Closed cppxaxa closed 1 year ago
Thanks for the report! This is an implementation detail of tiktoken that is subject to change (as opposed to the public encoding_for_model API); can you link me to why haystack needs access to these?
Thanks for the quick response. Unfortunately, I don't have any links on why haystack needs it in their library.
Another update: The haystack tutorial started to work again. Seems haystack is now applying some workarounds on the version of tiktoken. You can close the issue for now.

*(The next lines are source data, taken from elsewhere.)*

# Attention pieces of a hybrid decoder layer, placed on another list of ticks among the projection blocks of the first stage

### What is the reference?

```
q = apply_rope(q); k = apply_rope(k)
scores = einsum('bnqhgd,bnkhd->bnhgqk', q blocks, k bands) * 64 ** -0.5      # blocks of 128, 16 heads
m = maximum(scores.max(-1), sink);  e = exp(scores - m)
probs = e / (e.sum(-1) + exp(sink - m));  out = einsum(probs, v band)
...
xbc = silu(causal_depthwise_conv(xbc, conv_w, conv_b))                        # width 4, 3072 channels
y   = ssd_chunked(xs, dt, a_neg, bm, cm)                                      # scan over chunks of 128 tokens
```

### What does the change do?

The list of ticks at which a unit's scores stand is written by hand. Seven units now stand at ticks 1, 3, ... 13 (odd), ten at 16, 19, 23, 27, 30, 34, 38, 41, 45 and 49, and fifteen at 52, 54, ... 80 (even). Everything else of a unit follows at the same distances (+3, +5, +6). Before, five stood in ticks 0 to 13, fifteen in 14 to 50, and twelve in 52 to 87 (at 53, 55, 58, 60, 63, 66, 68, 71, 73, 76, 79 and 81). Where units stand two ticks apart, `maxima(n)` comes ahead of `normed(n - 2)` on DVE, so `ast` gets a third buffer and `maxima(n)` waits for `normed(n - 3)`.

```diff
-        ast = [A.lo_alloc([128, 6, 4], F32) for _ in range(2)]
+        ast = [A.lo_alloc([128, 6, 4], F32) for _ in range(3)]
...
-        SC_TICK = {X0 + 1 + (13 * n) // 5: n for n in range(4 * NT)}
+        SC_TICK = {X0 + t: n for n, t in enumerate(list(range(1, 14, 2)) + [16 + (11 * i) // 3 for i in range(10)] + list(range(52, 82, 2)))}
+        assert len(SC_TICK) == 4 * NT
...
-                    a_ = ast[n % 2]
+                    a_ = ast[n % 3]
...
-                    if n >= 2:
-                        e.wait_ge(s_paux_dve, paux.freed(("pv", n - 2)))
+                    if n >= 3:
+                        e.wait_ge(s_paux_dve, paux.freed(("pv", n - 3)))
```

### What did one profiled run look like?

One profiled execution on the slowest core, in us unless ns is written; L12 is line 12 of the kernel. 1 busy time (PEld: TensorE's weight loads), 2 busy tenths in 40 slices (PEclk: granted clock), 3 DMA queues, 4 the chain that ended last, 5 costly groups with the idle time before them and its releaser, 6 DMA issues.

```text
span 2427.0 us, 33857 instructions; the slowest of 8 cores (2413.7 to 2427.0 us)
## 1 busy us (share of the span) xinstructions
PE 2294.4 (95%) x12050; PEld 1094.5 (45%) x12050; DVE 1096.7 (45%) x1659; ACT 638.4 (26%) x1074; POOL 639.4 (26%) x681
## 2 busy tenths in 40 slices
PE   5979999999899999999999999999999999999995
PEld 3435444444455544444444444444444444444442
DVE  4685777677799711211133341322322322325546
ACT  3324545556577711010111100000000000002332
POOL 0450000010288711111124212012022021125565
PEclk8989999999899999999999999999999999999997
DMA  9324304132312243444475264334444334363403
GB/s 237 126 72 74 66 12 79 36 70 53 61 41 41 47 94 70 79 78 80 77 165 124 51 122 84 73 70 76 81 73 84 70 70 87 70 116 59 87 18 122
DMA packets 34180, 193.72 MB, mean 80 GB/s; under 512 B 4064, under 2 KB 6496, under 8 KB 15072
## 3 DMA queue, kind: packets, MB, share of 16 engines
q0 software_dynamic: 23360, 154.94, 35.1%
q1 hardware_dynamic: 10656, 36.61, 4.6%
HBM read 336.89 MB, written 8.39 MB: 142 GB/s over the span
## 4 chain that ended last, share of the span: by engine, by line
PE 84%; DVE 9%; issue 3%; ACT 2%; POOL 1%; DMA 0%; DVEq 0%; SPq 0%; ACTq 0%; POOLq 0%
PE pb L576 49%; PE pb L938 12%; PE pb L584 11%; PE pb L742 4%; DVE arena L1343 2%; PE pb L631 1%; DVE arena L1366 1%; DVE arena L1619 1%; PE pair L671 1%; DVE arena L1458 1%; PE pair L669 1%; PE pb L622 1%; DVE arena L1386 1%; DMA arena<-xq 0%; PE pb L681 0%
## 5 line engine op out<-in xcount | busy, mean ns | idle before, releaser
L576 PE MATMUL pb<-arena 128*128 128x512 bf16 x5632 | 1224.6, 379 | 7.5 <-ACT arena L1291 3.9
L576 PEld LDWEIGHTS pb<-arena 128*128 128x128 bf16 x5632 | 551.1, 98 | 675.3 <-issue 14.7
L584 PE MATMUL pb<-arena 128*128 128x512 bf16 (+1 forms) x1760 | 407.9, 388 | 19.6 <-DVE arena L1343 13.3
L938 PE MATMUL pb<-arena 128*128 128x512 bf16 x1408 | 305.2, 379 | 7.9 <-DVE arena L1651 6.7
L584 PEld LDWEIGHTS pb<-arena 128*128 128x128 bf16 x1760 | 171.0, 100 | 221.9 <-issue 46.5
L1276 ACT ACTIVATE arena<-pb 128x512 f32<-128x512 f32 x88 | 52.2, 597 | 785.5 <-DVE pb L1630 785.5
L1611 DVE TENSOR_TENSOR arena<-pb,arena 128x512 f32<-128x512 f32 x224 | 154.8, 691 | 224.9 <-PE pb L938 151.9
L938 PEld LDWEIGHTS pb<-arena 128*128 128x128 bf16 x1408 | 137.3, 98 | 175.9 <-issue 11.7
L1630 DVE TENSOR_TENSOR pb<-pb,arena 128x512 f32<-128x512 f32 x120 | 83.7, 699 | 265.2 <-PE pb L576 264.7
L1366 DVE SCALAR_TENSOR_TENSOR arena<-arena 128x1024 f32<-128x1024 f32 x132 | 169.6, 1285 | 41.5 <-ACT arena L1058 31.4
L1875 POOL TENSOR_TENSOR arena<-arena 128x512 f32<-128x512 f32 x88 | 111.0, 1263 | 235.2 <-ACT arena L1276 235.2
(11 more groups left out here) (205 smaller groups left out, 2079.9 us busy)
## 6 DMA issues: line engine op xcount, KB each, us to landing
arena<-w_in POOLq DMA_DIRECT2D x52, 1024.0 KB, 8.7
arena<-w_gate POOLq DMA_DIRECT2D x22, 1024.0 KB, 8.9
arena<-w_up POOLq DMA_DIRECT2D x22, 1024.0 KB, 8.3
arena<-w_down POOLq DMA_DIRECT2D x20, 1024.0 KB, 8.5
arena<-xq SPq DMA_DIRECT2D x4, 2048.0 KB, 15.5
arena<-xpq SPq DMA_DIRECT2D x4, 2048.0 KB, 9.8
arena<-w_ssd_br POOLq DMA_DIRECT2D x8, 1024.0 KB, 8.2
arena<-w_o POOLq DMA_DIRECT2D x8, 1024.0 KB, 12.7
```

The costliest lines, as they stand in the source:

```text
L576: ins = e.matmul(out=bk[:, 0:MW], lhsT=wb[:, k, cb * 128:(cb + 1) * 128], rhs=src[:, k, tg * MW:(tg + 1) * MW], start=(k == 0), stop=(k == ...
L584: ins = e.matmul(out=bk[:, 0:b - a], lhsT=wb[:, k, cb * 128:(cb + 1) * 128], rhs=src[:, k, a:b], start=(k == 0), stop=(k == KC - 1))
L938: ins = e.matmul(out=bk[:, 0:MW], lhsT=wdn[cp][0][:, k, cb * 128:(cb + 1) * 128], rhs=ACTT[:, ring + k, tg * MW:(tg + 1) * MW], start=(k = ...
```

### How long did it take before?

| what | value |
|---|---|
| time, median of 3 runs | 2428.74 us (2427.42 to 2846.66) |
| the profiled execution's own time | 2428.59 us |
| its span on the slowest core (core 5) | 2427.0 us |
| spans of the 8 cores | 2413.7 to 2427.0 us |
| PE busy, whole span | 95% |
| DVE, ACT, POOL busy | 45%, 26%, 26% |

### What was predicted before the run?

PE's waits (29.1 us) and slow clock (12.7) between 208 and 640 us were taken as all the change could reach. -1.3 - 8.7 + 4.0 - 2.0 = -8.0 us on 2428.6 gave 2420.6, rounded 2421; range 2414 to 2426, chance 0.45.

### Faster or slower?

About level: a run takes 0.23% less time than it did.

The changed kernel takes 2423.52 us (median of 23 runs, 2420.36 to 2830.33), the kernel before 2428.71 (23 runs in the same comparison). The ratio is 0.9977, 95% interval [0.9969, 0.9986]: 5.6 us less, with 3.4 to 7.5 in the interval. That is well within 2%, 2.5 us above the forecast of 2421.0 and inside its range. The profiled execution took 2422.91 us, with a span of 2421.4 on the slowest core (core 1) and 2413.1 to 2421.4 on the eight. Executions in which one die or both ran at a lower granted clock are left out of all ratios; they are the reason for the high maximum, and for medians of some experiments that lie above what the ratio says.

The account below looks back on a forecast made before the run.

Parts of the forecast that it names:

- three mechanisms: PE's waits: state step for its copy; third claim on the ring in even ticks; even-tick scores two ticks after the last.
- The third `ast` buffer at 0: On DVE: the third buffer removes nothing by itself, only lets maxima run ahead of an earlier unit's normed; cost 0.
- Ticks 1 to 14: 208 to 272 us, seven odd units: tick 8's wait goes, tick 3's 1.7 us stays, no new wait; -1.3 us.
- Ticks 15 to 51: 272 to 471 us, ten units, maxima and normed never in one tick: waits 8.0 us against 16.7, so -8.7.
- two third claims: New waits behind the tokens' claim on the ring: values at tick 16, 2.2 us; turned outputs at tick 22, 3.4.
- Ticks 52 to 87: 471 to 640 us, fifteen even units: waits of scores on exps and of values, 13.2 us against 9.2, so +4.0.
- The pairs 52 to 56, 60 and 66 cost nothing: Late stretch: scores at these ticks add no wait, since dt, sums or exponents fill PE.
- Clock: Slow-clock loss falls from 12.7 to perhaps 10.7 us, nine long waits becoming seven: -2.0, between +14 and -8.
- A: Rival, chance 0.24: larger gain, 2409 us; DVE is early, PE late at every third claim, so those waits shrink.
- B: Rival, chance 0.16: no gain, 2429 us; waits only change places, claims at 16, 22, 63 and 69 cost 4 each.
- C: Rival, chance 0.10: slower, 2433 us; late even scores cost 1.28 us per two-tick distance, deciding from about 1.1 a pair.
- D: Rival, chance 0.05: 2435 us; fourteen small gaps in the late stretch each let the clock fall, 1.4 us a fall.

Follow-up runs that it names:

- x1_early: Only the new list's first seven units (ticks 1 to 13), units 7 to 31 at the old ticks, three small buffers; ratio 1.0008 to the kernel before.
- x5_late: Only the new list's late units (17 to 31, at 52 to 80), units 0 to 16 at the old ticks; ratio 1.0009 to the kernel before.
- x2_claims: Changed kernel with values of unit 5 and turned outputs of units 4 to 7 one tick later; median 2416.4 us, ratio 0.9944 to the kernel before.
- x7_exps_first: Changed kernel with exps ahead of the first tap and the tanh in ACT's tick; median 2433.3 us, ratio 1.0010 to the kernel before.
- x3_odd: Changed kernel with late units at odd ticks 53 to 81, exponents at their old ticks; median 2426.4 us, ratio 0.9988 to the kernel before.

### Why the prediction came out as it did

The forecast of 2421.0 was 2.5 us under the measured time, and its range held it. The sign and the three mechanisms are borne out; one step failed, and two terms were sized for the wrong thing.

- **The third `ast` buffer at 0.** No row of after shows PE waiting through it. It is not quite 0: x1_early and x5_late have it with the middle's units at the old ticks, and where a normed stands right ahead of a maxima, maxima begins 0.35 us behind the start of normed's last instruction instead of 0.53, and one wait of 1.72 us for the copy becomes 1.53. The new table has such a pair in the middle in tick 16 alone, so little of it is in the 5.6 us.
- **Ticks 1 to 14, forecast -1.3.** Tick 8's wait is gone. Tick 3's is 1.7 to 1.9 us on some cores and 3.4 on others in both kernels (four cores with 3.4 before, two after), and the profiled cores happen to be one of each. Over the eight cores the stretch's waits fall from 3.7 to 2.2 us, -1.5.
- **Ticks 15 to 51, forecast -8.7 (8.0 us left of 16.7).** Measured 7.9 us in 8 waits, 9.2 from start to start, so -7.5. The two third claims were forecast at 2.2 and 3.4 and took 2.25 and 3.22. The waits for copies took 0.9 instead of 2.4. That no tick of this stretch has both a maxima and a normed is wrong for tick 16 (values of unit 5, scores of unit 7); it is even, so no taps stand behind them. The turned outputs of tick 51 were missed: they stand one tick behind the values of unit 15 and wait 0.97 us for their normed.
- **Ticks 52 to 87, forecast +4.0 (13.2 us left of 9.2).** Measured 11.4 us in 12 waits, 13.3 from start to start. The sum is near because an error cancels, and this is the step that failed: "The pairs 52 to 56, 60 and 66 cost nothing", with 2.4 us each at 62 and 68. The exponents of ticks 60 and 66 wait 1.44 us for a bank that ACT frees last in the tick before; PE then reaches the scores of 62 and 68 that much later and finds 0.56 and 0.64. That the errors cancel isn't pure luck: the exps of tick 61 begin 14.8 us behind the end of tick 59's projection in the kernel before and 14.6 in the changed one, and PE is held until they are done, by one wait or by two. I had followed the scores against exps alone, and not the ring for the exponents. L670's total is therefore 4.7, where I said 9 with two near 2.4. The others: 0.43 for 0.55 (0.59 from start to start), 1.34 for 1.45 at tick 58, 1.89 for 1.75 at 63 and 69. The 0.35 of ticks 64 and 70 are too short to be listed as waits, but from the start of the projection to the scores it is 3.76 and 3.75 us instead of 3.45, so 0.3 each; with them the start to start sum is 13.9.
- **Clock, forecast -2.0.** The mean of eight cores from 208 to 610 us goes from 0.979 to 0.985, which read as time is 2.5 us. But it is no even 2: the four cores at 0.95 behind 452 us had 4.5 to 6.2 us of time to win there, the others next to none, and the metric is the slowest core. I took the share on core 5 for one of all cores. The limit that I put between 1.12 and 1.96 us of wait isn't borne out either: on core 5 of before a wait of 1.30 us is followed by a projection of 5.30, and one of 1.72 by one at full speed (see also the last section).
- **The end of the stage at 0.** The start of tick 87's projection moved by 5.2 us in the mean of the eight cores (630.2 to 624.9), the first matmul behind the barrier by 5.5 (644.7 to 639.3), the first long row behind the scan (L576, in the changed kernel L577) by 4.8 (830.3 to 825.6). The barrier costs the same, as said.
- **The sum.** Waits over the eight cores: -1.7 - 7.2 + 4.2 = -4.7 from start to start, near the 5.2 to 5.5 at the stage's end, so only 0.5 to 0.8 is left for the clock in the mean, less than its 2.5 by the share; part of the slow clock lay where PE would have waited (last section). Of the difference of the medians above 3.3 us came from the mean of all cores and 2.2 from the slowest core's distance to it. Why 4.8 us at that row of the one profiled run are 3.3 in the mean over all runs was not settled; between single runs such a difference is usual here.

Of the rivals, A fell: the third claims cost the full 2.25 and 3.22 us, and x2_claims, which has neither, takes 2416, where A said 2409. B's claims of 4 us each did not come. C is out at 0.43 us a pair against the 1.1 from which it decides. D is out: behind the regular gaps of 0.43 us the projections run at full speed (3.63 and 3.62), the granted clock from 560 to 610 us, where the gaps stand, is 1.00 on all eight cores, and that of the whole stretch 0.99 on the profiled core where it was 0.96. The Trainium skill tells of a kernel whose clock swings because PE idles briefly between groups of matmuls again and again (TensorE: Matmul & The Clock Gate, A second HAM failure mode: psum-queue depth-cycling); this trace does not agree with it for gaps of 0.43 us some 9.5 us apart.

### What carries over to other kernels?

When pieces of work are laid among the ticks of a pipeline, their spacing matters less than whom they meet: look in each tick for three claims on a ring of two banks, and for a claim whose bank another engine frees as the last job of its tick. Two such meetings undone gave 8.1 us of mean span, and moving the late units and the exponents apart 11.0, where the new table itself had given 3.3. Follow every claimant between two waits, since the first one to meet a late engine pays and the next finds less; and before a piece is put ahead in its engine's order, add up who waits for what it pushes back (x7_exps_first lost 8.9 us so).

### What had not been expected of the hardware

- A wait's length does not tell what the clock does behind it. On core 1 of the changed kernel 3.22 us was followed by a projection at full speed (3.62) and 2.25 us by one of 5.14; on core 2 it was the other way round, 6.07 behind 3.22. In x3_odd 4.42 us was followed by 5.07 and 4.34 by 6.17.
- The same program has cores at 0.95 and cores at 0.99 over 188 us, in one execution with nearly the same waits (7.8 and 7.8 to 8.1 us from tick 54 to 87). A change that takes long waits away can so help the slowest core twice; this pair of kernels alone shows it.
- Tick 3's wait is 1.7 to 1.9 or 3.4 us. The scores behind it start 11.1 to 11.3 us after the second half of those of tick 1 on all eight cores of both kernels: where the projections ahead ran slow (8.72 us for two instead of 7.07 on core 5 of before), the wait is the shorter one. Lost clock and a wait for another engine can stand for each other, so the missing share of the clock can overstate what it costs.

Colab logs: Collecting tiktoken<0.5.0,>=0.3.2 (from farm-haystack[colab,inference]) Downloading tiktoken-0.4.0-cp310-cp310-manylinux_2_17_x86_64.manylinux2014_x86_64.whl (1.7 MB)
The place where tiktoken is used haystack: https://github.com/deepset-ai/haystack/blob/94c5d6d216cfad5a06484e17614be72a7c2d5af1/haystack/utils/openai_utils.py#L10
Okay, I see. I should add an encoding_name_for_model
, in case they're trying to do the lookup without instantiating encodings. I'll add this API later today and revert the constant names so cross compatibility is easier.
Fixed in 0.5.1, opened a PR against haystack at https://github.com/deepset-ai/haystack/pull/5785 , thanks for reporting!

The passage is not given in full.